Adviser’s concern over abuse of bounce back loans.

Many of my clients have taken bounce back loans (BBLs). For most they have been a lifeline but there are some who appear to have withdrawn funds from their companies and use them to buy personal assets or pay off personal debt.

Doing this creates an overdrawn loan account and CTA 2010, s 455 tax. The advice from the man in the pub is that all you have to do is not file accounts or tax returns and let the company be struck off. Owner-managers did not have to give personal guarantees for BBLs and the ‘word on the street’ is that in most cases insolvency practitioners will not think it economic to try to recover the loan account or the original loan and that HMRC will not even know about the s 455 tax and, even if it did, will not chase it.

This is of course completely unacceptable.

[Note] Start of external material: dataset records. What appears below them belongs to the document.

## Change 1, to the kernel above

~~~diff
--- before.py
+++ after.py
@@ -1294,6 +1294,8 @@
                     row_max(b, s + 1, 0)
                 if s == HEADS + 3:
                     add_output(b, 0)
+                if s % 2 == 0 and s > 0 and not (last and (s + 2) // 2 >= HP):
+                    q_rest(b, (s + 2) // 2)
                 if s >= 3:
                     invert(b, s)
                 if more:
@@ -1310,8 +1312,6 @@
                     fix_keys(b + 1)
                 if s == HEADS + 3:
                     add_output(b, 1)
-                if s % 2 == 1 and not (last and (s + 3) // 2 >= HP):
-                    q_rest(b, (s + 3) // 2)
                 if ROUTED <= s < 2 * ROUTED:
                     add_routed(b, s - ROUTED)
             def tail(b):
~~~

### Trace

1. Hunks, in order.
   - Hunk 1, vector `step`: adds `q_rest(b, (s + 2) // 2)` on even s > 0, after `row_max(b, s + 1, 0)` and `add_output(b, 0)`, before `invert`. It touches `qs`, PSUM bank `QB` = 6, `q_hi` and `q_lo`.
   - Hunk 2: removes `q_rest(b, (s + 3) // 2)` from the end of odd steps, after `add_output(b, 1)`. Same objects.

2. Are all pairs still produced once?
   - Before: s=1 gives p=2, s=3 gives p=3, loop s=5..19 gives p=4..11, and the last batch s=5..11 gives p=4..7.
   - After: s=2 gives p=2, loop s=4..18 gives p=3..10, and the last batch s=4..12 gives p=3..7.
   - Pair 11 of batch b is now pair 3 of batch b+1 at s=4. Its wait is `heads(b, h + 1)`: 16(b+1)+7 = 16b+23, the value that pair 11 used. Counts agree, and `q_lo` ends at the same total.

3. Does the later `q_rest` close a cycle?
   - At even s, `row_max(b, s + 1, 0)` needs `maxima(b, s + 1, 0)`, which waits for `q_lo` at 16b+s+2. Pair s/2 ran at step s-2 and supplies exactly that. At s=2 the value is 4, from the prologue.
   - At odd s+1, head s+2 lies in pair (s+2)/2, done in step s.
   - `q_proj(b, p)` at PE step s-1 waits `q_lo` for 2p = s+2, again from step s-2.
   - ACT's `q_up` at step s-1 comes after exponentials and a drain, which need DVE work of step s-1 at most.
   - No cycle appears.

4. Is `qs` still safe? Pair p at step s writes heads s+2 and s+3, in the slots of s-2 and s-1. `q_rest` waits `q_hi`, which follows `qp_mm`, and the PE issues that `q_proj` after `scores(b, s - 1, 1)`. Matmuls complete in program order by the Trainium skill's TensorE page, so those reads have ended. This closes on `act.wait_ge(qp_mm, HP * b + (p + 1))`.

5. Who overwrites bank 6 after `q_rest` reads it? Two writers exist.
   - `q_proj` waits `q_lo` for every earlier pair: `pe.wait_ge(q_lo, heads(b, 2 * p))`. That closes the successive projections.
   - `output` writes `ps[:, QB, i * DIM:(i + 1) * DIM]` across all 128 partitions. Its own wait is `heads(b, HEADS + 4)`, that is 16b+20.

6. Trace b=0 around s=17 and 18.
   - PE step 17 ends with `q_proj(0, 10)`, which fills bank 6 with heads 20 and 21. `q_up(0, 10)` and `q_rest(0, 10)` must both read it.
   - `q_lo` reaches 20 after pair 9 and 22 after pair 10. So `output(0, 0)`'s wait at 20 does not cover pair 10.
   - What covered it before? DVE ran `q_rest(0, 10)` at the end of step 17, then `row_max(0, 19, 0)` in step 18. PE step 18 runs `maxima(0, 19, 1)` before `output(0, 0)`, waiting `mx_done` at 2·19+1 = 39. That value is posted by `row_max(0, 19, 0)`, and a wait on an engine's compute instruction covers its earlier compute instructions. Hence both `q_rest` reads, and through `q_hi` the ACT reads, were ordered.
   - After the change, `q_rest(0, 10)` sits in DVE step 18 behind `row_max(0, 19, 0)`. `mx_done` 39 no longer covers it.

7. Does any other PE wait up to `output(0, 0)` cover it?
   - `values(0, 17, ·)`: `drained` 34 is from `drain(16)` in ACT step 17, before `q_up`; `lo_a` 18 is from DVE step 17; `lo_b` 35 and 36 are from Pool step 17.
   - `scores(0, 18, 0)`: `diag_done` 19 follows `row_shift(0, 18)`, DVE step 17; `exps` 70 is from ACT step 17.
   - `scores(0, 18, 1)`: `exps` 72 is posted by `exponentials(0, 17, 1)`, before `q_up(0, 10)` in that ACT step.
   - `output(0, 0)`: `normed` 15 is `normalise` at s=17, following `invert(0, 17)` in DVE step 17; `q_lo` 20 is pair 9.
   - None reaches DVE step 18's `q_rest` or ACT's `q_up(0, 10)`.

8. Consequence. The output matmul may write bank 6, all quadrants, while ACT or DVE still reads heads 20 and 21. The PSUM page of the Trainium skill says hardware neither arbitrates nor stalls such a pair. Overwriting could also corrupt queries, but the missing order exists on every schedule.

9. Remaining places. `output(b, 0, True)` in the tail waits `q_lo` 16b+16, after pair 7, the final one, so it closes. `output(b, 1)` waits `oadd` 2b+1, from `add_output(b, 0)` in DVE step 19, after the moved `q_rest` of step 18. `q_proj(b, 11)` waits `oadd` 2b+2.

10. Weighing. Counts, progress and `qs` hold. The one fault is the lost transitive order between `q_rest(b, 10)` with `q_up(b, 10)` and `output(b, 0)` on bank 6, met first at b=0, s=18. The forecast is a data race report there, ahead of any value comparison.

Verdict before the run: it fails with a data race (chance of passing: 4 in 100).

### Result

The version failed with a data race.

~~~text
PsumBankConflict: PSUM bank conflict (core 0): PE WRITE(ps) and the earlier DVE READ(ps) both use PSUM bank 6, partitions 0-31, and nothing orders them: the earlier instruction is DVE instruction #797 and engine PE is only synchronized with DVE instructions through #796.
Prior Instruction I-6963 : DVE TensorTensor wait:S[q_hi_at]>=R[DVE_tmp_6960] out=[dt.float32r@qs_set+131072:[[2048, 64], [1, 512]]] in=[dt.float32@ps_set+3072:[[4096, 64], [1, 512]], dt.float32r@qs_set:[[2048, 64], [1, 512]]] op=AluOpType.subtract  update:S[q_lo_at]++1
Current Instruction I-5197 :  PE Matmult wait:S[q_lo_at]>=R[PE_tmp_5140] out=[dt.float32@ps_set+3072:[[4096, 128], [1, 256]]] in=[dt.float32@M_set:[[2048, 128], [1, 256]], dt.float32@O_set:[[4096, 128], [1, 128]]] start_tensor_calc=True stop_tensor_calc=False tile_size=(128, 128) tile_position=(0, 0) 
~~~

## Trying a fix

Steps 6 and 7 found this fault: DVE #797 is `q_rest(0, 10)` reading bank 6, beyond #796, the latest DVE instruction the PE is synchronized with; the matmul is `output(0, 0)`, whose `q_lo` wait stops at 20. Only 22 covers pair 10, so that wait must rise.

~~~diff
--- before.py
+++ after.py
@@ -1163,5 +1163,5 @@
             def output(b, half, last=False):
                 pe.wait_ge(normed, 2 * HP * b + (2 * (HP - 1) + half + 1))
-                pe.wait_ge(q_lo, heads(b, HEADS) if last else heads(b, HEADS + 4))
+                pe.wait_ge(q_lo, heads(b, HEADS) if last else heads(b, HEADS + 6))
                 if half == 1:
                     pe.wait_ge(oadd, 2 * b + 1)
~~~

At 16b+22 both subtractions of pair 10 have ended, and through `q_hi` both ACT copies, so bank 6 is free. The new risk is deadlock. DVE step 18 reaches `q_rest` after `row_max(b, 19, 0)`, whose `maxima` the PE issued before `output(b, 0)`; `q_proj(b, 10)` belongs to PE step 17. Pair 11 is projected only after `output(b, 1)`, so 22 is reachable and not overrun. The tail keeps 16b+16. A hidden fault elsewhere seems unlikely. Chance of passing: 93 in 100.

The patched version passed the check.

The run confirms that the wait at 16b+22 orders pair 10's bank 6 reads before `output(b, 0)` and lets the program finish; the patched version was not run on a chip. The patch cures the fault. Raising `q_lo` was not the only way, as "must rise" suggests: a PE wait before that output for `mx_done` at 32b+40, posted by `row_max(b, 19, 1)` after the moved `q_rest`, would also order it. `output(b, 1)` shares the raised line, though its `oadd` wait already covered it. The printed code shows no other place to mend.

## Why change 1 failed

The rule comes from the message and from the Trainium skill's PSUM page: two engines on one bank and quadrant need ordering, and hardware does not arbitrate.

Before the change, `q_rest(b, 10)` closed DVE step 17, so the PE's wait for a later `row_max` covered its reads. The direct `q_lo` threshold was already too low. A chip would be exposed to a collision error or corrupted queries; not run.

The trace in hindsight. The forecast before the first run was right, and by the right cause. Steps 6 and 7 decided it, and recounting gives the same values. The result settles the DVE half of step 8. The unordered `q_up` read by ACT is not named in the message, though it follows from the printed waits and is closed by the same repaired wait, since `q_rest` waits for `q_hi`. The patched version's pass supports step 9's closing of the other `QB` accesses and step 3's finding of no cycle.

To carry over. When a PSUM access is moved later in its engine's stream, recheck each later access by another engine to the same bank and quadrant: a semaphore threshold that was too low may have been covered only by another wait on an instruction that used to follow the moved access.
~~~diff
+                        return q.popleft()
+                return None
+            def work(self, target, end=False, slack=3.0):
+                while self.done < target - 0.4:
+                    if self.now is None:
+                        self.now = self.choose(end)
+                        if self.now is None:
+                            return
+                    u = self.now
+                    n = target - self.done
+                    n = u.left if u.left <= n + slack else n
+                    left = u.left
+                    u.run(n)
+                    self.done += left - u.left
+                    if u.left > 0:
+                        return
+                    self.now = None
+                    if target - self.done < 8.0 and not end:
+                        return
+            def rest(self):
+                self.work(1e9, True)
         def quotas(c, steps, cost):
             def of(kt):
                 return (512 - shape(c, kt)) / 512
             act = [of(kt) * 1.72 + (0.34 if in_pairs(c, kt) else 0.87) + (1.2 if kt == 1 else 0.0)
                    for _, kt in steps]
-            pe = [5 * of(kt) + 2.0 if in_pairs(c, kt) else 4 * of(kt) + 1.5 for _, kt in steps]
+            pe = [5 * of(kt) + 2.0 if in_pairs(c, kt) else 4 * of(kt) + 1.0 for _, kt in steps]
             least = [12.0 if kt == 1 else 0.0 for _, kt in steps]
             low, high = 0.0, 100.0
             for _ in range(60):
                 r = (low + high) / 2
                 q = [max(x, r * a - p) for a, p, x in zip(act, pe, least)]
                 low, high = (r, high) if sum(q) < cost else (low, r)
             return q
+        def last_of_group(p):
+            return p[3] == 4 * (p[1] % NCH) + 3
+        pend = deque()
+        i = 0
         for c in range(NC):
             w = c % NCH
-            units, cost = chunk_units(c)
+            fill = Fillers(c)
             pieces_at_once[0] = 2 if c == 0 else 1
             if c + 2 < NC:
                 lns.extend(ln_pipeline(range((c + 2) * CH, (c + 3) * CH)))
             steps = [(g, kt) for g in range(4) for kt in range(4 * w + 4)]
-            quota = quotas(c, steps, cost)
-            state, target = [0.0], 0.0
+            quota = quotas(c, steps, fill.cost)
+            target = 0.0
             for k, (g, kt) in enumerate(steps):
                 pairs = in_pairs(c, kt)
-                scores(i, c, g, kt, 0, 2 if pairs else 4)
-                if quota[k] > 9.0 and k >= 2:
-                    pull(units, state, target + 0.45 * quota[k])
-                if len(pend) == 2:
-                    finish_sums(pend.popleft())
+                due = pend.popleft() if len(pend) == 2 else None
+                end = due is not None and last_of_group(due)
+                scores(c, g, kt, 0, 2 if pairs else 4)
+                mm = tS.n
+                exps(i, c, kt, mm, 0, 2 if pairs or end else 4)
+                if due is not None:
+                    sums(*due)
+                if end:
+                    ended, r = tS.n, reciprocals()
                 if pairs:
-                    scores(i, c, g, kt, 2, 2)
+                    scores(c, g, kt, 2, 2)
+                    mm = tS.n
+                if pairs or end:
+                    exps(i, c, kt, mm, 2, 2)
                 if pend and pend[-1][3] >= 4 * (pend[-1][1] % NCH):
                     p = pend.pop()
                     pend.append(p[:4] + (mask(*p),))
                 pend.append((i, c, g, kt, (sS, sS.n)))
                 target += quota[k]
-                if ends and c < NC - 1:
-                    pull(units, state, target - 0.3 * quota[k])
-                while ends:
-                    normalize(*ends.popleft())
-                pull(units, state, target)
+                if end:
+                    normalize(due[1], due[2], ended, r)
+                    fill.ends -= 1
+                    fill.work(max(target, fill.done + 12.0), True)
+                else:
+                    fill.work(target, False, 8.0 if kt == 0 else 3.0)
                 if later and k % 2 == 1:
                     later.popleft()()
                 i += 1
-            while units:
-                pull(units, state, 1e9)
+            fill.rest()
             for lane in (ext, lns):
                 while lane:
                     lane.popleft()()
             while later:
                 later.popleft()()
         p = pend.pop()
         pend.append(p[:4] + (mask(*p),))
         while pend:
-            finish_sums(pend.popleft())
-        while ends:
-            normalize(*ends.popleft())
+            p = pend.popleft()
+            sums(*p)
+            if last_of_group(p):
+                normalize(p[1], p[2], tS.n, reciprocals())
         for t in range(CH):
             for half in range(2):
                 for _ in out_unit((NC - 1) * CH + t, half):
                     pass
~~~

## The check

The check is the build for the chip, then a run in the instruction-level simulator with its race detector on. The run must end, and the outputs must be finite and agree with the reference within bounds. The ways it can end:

Is there anything I can do to persuade these clients not to do this? Clearly I cannot continue to act for any client who takes this course but what else can I do? Presumably I have to make a suspicious activity report. What are my obligations to any insolvency practitioner who is appointed?

How do other readers react if this is suggested by their clients?

Query 19,767 – Adviser.


Tax relief following the sale and liquidation of company.

My client is in his late 60s and owns all of the shares of Y Ltd, a general accountancy practice. Y Ltd will be selling all its assets and goodwill to another unconnected practice Z Ltd.

The agreement is that the liabilities and potential liabilities will remain with Y Ltd. The ICAEW recommends six years of run-off cover for professional indemnity insurance (PII). After the sale, Mr X will liquidate Y Ltd as soon as possible but within three years of sale to qualify for business asset disposal relief. The likely PII premiums for run-off cover are high.

Mr X had traded as a sole practitioner until 2011 when the practice was incorporated. How can a deduction be obtained by Y Ltd for the premiums after the sale to Z Ltd, when it will no longer have trading income for, say, up to three years? Also, how can Mr X obtain any tax relief after liquidation of Y Ltd? Can it be a cost of disposal allowable for capital gains tax purposes?

Any other observations from readers will be welcome.

Query 19,768 – Twilight.

Rental income

Treatment of rental income for non-resident.

We have a new client who is in the armed forces. He is being seconded for two years to Cyprus. My understanding is that so long as he continues to be paid by the army his employment income will be taxed as though he is UK resident.

However, he also has rental income, interest and dividends, which should be taxed on the basis that he is not resident. The double tax agreement takes the dividends and interest outside the UK tax net, but the rental income will remain taxable here.

I would normally expect the income to be covered by personal allowances for a non-resident. However, his salary will use the allowances and basic rate band, so that the rental income would attract higher rate tax if included in self assessment. Is this correct? If not, what is the mechanism for reporting this rental income to achieve the correct tax position?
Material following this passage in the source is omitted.